◆ Work required
As soon as the line containing "- These match" appears in the material below, start returning lines exactly, and end with the line containing "of WHOLE tables.".

◆ Available data

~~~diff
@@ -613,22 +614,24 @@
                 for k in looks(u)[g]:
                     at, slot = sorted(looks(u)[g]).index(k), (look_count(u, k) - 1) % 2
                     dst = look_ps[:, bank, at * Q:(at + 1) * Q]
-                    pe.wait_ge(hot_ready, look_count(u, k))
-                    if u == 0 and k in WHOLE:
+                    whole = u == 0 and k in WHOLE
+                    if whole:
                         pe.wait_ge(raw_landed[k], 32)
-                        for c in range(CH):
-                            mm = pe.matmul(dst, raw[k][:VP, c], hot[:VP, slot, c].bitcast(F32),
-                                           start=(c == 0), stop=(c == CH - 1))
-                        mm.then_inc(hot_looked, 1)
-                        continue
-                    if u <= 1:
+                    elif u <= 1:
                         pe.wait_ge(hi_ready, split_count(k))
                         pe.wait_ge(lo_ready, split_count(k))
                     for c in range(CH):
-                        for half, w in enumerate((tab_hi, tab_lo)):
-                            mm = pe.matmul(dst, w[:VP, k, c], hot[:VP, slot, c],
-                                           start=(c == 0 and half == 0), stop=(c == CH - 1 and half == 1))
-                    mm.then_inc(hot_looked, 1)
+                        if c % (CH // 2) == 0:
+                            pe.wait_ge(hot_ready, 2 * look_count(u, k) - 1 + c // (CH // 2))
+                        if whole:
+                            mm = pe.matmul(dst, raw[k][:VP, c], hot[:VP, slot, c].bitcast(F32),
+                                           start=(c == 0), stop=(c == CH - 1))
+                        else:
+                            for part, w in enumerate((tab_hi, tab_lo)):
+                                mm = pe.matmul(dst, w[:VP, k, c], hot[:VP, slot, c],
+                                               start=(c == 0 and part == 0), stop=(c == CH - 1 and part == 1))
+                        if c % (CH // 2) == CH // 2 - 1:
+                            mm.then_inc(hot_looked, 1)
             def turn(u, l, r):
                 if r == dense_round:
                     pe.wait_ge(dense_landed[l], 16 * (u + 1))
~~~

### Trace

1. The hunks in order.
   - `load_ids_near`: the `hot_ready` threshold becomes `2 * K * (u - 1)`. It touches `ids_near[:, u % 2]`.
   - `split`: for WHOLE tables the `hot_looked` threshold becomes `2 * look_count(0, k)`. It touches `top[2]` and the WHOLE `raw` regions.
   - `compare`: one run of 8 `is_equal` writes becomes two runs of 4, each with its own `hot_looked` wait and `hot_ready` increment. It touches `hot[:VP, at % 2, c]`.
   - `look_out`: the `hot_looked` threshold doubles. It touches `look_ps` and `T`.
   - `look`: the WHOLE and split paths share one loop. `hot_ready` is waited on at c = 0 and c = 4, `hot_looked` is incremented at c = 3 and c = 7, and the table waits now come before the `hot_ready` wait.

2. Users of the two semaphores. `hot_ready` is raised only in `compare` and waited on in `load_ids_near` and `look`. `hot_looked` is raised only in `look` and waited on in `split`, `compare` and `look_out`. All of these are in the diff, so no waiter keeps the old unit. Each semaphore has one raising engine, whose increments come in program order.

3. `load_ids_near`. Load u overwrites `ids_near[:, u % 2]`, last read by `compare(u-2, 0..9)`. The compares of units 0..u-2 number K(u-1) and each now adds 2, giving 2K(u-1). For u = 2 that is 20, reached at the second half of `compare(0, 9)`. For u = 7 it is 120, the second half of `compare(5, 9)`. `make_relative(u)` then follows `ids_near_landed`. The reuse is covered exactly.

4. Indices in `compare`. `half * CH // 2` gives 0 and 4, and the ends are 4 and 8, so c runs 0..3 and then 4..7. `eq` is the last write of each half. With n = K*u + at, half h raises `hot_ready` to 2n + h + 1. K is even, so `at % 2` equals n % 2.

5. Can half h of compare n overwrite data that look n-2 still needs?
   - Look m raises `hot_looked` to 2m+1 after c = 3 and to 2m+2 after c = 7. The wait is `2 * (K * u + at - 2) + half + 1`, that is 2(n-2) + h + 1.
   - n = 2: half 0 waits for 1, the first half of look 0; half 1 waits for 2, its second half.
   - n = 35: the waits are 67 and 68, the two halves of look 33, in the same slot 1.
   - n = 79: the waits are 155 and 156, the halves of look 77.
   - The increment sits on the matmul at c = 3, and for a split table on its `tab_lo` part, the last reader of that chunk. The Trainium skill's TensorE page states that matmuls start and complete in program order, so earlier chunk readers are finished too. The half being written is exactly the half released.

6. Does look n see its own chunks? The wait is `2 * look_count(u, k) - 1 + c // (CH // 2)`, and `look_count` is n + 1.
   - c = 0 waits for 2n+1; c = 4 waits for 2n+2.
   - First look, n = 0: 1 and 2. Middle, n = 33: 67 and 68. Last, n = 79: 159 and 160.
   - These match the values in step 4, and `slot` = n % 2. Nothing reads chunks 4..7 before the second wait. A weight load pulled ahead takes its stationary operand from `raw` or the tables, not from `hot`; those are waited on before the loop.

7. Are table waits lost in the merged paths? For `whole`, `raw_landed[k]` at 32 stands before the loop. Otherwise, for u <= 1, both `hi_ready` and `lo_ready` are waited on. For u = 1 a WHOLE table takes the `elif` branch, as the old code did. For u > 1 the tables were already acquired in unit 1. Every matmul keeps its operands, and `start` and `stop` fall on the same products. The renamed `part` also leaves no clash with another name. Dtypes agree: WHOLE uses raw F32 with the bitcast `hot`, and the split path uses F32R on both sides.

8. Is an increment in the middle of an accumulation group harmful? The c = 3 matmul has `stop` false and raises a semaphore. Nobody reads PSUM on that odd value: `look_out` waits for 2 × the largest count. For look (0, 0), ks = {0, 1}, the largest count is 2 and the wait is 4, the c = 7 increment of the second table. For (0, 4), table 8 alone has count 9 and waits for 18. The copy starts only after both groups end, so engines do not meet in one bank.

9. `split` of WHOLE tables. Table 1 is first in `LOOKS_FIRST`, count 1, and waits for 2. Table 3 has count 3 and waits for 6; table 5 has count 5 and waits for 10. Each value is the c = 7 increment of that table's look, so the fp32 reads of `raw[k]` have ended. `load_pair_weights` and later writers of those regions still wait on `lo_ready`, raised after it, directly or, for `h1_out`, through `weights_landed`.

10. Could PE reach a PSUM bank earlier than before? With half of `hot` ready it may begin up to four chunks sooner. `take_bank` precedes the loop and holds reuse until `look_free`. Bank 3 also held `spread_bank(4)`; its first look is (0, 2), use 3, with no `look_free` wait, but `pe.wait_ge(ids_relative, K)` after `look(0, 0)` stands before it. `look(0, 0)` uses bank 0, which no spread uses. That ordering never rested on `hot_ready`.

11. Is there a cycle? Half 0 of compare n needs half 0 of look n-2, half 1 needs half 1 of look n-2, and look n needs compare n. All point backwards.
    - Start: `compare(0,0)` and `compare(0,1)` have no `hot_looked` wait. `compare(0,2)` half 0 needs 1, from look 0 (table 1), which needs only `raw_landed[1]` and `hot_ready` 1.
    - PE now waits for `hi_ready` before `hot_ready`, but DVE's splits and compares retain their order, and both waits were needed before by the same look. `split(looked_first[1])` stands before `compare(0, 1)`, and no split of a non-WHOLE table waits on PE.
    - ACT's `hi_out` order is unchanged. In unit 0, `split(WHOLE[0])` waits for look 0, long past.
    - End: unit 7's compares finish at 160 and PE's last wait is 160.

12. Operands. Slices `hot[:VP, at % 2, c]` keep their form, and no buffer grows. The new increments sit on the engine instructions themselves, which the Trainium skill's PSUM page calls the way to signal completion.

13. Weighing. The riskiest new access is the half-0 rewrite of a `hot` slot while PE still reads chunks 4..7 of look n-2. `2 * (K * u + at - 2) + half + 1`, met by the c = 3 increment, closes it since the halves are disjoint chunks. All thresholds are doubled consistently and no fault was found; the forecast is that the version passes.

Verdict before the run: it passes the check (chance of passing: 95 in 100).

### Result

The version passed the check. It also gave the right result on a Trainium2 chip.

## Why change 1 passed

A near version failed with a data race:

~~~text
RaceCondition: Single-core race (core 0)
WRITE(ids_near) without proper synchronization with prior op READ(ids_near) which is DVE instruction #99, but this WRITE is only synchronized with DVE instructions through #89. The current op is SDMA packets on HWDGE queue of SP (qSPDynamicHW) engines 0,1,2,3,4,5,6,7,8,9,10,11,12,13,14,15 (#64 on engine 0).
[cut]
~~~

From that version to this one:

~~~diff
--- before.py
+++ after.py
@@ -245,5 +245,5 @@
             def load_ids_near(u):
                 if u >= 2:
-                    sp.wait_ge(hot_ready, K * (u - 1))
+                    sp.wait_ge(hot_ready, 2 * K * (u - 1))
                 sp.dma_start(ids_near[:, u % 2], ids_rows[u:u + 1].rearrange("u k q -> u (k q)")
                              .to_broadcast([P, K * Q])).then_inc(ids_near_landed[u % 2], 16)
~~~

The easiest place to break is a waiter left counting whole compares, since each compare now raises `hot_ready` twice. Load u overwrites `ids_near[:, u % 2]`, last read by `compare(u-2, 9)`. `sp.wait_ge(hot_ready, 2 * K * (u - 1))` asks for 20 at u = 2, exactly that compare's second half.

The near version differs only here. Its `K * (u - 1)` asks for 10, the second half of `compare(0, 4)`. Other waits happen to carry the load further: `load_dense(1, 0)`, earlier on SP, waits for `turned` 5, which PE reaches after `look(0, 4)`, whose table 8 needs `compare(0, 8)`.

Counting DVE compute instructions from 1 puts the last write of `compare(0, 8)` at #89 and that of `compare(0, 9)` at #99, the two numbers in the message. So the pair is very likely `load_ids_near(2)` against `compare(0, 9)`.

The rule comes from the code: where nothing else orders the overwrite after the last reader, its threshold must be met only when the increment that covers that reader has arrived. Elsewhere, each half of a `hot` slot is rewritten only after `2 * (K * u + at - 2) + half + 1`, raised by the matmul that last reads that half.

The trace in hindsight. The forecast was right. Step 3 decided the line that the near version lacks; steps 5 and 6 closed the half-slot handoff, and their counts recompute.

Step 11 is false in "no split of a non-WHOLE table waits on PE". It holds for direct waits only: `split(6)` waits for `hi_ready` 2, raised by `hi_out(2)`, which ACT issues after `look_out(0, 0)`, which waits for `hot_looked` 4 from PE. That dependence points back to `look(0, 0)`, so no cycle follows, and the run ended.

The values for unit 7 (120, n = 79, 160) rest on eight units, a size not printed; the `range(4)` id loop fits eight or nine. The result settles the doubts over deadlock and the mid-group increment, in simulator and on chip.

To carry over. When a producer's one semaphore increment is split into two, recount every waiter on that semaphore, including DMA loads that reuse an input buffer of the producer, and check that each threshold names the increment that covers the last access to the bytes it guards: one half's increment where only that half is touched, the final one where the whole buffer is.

◆ Task solution
   - These match the values in step 4, and `slot` = n % 2. Nothing reads chunks 4..7 before the second wait. A weight load pulled ahead takes its stationary operand from `raw` or the tables, not from `hot`; those are waited on before the loop.

7. Are table waits lost in the merged paths? For `whole`, `raw_landed[k]` at 32 stands before the loop. Otherwise, for u <= 1, both `hi_ready` and `lo_ready` are waited on. For u = 1 a WHOLE table takes the `elif` branch, as the old code did. For u > 1 the tables were already acquired in unit 1. Every matmul keeps its operands, and `start` and `stop` fall on the same products. The renamed `part` also leaves no clash with another name. Dtypes agree: WHOLE uses raw F32 with the bitcast `hot`, and the split path uses F32R on both sides.

8. Is an increment in the middle of an accumulation group harmful? The c = 3 matmul has `stop` false and raises a semaphore. Nobody reads PSUM on that odd value: `look_out` waits for 2 × the largest count. For look (0, 0), ks = {0, 1}, the largest count is 2 and the wait is 4, the c = 7 increment of the second table. For (0, 4), table 8 alone has count 9 and waits for 18. The copy starts only after both groups end, so engines do not meet in one bank.

9. `split` of WHOLE tables. Table 1 is first in `LOOKS_FIRST`, count 1, and waits for 2. Table 3 has count 3 and waits for 6; table 5 has count 5 and waits for 10. Each value is the c = 7 increment of that table's look, so the fp32 reads of `raw[k]` have ended. `load_pair_weights` and later writers of those regions still wait on `lo_ready`, raised after it, directly or, for `h1_out`, through `weights_landed`.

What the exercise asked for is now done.